§ **What is being asked**
Among the entries, which lines carry the string "matmuls"? Copy every one.

§ **Data for processing**
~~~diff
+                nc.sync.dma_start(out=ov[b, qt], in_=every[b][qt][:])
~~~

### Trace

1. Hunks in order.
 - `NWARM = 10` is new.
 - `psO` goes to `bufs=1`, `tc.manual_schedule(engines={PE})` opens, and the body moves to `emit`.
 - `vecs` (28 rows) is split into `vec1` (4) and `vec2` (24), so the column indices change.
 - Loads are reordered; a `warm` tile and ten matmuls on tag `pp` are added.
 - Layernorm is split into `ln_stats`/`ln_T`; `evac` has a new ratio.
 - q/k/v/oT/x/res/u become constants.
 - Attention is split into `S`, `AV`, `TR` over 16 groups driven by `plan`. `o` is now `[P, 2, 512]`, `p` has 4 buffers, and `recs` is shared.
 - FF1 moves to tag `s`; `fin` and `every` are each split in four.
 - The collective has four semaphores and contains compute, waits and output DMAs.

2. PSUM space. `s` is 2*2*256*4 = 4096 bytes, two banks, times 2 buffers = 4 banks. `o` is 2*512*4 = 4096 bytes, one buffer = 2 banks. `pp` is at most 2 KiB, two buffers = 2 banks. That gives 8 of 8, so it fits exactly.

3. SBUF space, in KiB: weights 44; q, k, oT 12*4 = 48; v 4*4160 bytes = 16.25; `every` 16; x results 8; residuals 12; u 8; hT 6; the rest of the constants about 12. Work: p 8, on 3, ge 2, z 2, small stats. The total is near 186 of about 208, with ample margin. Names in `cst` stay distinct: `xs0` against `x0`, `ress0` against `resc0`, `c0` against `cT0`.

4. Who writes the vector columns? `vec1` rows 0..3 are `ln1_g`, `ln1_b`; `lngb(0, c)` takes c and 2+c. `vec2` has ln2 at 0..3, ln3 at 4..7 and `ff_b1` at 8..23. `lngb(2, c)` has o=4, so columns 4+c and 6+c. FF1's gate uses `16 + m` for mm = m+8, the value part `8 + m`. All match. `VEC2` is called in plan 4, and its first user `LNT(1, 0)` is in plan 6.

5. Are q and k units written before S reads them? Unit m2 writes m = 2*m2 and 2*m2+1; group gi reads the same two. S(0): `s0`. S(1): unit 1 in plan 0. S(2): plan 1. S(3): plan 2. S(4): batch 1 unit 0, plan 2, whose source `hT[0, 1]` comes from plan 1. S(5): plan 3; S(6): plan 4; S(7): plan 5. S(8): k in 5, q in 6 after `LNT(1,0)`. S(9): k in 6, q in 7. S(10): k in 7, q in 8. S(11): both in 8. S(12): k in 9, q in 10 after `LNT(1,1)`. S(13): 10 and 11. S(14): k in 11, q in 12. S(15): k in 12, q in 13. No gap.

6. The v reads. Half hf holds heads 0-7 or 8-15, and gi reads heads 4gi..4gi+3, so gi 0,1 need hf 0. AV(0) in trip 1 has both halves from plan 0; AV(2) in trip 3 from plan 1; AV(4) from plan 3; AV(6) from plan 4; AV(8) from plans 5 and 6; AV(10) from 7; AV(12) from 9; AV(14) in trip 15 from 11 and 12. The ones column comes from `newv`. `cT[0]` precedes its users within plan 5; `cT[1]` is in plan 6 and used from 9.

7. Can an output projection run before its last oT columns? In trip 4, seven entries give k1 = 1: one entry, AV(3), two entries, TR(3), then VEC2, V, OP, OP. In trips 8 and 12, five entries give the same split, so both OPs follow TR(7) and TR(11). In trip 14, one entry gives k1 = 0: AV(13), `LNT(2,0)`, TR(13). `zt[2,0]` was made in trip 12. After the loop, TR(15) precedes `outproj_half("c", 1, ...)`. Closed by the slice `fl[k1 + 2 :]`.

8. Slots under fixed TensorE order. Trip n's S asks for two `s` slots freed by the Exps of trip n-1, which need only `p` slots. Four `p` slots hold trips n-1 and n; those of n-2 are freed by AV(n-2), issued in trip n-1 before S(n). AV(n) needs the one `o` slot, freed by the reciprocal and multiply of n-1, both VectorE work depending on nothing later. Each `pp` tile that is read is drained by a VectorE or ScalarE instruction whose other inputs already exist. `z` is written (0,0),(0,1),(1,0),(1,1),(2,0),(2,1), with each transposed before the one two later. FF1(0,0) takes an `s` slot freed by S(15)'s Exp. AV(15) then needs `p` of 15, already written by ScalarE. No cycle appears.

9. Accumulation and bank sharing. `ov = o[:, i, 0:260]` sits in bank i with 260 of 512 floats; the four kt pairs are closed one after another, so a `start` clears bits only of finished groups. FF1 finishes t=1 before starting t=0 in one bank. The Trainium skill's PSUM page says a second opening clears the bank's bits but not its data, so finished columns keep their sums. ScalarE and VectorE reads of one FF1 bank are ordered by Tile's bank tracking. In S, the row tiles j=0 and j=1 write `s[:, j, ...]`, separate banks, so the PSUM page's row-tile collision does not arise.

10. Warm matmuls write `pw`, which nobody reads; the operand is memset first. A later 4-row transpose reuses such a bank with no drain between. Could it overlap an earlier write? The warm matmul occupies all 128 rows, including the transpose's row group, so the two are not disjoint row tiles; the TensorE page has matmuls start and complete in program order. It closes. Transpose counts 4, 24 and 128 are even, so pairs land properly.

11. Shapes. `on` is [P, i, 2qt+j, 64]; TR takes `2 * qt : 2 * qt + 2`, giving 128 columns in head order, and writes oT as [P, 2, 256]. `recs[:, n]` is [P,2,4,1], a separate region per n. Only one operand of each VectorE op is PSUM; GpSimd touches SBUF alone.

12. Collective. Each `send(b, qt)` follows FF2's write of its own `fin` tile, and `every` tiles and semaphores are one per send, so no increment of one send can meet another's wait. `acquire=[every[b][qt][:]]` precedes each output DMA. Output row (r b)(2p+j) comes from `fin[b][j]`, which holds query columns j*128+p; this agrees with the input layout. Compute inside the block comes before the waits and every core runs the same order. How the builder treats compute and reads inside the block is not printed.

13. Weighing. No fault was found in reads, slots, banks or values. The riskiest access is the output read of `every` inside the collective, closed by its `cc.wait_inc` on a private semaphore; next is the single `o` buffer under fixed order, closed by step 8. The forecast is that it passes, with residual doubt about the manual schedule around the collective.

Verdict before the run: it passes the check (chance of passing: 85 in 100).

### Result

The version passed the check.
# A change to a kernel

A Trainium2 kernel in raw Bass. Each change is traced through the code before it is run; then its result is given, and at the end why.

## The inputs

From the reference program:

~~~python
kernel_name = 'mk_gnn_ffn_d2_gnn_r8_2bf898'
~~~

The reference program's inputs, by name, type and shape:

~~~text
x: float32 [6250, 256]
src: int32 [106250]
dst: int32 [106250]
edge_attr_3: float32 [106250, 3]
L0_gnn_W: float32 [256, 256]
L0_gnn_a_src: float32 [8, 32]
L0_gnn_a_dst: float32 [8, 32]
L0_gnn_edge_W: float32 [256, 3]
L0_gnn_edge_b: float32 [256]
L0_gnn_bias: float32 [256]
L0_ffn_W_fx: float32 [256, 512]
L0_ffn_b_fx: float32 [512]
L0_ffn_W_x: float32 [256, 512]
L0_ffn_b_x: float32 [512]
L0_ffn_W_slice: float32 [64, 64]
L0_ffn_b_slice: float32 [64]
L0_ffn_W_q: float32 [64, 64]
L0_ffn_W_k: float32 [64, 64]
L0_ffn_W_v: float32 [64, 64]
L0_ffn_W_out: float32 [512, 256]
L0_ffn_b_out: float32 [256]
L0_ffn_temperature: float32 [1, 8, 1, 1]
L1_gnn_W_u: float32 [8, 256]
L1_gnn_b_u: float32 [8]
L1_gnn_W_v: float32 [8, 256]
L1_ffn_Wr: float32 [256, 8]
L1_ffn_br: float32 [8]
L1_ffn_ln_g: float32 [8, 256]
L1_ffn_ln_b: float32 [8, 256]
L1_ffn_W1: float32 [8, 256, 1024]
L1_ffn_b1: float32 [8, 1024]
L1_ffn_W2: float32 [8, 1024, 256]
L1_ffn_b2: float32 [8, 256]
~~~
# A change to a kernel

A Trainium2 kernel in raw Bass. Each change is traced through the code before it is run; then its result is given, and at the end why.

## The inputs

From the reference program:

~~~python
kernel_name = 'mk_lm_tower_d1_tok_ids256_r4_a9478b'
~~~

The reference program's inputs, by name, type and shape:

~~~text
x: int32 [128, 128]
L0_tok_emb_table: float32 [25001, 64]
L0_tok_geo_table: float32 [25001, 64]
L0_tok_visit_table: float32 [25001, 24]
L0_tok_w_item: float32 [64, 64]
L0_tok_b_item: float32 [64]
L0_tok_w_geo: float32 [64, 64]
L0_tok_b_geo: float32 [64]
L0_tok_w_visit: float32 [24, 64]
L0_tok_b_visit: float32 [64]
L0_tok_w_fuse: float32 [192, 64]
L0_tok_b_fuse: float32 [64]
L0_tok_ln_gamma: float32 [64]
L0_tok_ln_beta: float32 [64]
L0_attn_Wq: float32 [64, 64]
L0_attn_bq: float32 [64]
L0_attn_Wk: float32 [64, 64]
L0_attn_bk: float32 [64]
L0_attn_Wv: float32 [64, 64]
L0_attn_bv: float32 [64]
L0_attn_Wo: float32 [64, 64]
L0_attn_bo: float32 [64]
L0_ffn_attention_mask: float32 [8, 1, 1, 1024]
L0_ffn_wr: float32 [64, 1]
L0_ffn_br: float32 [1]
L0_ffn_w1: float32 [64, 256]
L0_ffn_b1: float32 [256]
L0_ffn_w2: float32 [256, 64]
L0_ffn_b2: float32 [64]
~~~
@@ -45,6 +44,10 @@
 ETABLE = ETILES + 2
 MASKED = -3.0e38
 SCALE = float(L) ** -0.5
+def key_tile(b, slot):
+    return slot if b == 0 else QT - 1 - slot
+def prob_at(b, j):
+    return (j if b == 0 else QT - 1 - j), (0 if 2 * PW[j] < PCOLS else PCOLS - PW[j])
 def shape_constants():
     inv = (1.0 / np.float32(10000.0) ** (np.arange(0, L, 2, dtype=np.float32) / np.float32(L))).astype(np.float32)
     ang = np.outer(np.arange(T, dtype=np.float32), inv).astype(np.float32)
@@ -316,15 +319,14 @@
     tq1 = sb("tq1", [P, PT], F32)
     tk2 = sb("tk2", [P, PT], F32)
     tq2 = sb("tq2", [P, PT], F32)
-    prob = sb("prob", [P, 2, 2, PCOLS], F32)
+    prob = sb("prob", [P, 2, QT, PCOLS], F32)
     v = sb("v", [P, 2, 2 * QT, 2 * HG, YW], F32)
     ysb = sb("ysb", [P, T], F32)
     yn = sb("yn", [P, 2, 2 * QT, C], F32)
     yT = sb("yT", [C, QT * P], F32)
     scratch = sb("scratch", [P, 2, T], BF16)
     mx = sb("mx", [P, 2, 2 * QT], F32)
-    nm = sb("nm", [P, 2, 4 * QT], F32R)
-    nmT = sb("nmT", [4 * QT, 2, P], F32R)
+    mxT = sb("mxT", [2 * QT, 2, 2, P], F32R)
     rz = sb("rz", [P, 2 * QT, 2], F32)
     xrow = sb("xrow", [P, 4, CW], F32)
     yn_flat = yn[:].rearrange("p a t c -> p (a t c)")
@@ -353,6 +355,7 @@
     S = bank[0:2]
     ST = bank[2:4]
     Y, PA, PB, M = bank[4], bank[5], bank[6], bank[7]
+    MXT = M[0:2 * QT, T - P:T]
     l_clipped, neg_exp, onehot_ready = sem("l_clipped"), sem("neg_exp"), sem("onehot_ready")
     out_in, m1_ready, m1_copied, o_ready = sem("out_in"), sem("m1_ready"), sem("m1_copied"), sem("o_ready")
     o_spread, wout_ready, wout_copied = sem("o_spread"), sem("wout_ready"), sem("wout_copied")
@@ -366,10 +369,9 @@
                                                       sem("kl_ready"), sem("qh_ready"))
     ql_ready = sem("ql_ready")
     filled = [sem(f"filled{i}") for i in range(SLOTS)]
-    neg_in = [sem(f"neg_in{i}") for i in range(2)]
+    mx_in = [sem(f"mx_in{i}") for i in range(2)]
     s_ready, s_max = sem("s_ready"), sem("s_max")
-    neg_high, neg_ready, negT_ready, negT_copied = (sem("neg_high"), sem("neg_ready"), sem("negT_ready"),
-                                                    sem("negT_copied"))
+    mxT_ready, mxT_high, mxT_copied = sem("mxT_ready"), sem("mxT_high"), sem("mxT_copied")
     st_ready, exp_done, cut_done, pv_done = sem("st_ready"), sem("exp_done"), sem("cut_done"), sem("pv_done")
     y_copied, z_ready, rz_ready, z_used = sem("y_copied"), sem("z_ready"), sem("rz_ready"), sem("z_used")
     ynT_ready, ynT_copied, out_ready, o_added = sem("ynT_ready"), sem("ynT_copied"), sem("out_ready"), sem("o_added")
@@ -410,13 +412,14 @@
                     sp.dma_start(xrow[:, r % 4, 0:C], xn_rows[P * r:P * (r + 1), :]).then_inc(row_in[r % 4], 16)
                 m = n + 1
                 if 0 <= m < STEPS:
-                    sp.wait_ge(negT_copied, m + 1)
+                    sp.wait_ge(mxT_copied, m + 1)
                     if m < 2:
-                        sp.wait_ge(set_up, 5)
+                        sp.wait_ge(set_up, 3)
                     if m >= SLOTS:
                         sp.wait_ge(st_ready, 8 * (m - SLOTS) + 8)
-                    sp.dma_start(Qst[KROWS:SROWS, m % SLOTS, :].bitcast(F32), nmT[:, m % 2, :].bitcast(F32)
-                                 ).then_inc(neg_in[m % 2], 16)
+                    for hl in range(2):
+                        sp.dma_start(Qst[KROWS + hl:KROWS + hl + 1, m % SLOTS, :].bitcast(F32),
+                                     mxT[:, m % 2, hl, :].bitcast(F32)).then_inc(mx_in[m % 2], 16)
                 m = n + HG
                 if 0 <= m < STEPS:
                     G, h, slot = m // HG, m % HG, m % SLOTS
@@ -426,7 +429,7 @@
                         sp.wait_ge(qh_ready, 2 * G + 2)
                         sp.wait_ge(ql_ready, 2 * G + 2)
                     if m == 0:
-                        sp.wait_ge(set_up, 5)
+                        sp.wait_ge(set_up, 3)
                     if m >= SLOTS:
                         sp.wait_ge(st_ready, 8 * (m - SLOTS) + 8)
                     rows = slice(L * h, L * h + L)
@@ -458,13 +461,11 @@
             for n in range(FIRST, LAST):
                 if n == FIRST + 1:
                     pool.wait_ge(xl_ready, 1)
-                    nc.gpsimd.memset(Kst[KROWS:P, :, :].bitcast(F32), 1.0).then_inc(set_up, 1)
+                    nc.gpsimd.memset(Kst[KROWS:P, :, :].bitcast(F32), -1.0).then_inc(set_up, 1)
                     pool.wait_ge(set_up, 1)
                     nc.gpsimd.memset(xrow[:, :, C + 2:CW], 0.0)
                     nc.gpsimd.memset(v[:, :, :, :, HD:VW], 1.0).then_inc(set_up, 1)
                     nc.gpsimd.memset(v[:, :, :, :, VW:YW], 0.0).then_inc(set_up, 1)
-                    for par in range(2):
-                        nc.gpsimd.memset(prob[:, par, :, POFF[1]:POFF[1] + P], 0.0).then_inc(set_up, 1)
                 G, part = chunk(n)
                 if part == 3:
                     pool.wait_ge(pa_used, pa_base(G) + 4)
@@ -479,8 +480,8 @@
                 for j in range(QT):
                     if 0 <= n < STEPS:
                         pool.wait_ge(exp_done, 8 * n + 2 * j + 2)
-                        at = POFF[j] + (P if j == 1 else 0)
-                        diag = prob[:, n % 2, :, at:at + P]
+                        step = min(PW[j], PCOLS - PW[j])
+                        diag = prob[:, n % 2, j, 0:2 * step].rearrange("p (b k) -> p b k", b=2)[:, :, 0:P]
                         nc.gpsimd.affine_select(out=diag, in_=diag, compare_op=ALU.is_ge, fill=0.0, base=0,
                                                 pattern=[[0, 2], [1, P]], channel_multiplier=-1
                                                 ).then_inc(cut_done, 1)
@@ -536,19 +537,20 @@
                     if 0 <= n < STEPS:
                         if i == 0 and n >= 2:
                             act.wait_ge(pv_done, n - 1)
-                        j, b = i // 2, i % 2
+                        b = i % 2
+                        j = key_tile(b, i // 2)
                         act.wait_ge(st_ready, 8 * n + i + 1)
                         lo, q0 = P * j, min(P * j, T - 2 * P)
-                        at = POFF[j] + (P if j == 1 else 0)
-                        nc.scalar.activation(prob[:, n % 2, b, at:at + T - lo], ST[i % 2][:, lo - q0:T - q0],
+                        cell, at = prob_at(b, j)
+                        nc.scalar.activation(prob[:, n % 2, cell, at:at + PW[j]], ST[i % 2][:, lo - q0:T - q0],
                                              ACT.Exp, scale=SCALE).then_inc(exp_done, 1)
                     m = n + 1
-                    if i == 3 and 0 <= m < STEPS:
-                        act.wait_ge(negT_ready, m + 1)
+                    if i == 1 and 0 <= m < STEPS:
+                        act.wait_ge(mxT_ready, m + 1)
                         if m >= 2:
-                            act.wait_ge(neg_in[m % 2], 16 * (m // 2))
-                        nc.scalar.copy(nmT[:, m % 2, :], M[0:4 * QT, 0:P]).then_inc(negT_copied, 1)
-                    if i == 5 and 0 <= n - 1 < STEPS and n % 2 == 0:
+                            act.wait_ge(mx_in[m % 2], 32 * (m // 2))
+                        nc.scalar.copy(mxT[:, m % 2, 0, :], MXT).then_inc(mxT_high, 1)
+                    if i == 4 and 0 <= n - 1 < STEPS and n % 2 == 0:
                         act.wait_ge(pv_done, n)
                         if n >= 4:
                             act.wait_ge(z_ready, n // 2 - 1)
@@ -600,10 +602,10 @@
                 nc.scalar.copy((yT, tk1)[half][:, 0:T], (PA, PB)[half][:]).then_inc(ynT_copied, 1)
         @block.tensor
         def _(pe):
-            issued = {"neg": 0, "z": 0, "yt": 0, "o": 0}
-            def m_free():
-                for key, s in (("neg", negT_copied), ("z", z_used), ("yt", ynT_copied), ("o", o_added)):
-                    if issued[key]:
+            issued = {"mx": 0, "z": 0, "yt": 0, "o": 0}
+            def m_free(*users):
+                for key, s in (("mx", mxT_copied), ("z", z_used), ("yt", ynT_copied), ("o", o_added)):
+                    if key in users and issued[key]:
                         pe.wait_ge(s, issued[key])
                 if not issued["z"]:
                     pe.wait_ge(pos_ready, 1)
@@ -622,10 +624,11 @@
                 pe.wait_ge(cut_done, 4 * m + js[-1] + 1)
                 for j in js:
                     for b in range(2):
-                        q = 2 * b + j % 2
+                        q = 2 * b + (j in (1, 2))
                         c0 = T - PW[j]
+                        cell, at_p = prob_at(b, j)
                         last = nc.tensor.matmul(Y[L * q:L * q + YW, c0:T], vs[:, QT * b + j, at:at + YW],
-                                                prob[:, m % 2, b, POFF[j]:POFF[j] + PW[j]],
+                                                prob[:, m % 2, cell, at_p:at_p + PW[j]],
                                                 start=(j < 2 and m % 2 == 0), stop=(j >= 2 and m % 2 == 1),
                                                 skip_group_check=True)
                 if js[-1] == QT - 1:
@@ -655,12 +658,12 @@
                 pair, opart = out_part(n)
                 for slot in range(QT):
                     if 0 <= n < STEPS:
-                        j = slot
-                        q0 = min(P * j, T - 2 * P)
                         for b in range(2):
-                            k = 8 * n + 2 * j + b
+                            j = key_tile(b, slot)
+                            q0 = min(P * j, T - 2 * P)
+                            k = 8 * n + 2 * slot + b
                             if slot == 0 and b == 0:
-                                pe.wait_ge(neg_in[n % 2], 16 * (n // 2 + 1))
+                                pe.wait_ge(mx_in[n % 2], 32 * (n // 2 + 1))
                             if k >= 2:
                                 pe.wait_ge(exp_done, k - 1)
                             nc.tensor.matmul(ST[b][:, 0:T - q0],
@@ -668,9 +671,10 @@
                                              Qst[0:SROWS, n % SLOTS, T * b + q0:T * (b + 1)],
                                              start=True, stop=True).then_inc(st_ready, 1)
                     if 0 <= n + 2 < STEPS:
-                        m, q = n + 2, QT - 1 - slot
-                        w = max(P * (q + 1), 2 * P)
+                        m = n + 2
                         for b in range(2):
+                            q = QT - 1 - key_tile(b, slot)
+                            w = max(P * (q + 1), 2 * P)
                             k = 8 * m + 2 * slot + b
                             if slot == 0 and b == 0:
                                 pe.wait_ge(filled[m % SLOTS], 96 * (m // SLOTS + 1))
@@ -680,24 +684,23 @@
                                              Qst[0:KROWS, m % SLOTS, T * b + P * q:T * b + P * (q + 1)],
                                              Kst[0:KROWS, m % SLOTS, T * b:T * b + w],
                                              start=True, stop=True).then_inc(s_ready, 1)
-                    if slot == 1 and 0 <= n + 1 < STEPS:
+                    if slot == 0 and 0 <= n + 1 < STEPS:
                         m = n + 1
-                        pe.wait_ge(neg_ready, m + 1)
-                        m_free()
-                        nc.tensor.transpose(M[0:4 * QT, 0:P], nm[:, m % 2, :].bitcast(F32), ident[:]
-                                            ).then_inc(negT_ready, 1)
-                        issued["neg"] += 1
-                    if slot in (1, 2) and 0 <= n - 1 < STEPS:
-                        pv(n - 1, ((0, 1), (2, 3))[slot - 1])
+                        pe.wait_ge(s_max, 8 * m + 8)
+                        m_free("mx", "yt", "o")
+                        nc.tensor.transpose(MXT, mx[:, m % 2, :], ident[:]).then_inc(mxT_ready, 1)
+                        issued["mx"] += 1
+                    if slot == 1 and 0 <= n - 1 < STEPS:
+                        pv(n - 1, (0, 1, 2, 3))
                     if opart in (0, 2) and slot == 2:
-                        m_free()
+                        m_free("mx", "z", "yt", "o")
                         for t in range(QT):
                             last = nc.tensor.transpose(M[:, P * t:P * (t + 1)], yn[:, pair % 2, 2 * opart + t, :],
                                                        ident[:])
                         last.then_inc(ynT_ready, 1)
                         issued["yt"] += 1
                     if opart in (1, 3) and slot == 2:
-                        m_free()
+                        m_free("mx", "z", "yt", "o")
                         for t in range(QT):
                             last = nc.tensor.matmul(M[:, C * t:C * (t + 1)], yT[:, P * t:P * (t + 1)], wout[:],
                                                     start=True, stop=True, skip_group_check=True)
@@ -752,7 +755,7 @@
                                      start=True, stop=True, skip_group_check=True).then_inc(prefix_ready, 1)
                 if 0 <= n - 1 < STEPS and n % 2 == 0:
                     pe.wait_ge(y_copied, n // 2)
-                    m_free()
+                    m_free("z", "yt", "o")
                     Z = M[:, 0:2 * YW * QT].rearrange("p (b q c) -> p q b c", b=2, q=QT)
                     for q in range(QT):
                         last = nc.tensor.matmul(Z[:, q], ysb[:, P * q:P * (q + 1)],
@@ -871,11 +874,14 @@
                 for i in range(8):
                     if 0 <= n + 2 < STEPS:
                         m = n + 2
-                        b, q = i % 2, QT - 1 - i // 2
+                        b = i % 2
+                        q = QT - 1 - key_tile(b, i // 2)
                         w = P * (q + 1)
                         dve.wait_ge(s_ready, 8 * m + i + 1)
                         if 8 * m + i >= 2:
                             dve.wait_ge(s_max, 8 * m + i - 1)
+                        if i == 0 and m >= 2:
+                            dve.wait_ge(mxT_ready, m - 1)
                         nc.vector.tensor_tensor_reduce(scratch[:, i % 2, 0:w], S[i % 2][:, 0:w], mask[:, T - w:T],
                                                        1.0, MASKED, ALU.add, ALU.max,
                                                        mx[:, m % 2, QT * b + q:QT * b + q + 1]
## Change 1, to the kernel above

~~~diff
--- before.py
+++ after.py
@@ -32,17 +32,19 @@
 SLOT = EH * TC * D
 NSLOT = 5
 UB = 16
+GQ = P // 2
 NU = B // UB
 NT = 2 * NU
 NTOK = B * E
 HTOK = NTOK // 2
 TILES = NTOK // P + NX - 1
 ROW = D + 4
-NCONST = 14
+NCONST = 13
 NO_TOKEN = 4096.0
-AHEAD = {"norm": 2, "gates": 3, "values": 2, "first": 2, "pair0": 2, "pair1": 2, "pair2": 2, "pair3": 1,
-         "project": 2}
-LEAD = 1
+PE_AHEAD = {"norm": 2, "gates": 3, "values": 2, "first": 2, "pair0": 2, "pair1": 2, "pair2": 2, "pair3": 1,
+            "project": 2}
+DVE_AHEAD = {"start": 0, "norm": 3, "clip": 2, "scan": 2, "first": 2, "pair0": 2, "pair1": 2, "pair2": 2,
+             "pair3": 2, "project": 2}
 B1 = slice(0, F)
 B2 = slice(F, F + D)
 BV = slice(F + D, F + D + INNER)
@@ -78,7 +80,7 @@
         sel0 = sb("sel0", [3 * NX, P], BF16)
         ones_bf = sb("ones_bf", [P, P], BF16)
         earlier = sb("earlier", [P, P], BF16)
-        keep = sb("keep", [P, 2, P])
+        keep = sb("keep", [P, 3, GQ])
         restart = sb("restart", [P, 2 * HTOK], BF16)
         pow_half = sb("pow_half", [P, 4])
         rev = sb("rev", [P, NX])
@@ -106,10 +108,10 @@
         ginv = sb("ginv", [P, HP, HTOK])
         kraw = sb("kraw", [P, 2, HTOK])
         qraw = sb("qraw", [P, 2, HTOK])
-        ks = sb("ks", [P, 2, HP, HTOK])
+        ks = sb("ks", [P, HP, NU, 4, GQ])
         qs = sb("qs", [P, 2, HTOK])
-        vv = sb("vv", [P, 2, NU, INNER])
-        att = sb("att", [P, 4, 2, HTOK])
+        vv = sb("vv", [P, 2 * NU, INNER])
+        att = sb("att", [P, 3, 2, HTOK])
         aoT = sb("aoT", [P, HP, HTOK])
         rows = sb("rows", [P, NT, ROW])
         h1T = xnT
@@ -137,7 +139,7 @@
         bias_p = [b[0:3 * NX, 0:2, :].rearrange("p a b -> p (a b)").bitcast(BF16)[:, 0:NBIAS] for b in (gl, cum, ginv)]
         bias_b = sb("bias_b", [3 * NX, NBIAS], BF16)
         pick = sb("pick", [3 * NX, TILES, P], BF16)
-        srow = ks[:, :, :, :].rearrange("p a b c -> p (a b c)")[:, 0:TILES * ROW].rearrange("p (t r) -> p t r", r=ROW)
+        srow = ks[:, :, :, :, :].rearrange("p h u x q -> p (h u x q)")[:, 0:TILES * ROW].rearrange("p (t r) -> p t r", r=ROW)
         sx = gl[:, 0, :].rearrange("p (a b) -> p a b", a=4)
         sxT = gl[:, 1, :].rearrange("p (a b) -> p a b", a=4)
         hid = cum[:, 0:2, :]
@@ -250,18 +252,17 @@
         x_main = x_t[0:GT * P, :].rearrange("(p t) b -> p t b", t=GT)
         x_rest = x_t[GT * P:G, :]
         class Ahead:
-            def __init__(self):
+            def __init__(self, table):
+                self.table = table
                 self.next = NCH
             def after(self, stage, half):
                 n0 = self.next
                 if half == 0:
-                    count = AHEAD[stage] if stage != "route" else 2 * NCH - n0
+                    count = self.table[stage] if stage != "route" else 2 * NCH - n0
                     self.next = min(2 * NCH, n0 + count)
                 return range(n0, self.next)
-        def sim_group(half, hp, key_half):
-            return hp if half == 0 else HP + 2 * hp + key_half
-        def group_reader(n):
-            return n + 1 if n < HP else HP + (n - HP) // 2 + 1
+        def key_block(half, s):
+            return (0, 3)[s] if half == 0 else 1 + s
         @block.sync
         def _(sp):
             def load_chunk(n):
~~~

§ **Response to the task**
 - Loads are reordered; a `warm` tile and ten matmuls on tag `pp` are added.
10. Warm matmuls write `pw`, which nobody reads; the operand is memset first. A later 4-row transpose reuses such a bank with no drain between. Could it overlap an earlier write? The warm matmul occupies all 128 rows, including the transpose's row group, so the two are not disjoint row tiles; the TensorE page has matmuls start and complete in program order. It closes. Transpose counts 4, 24 and 128 are even, so pairs land properly.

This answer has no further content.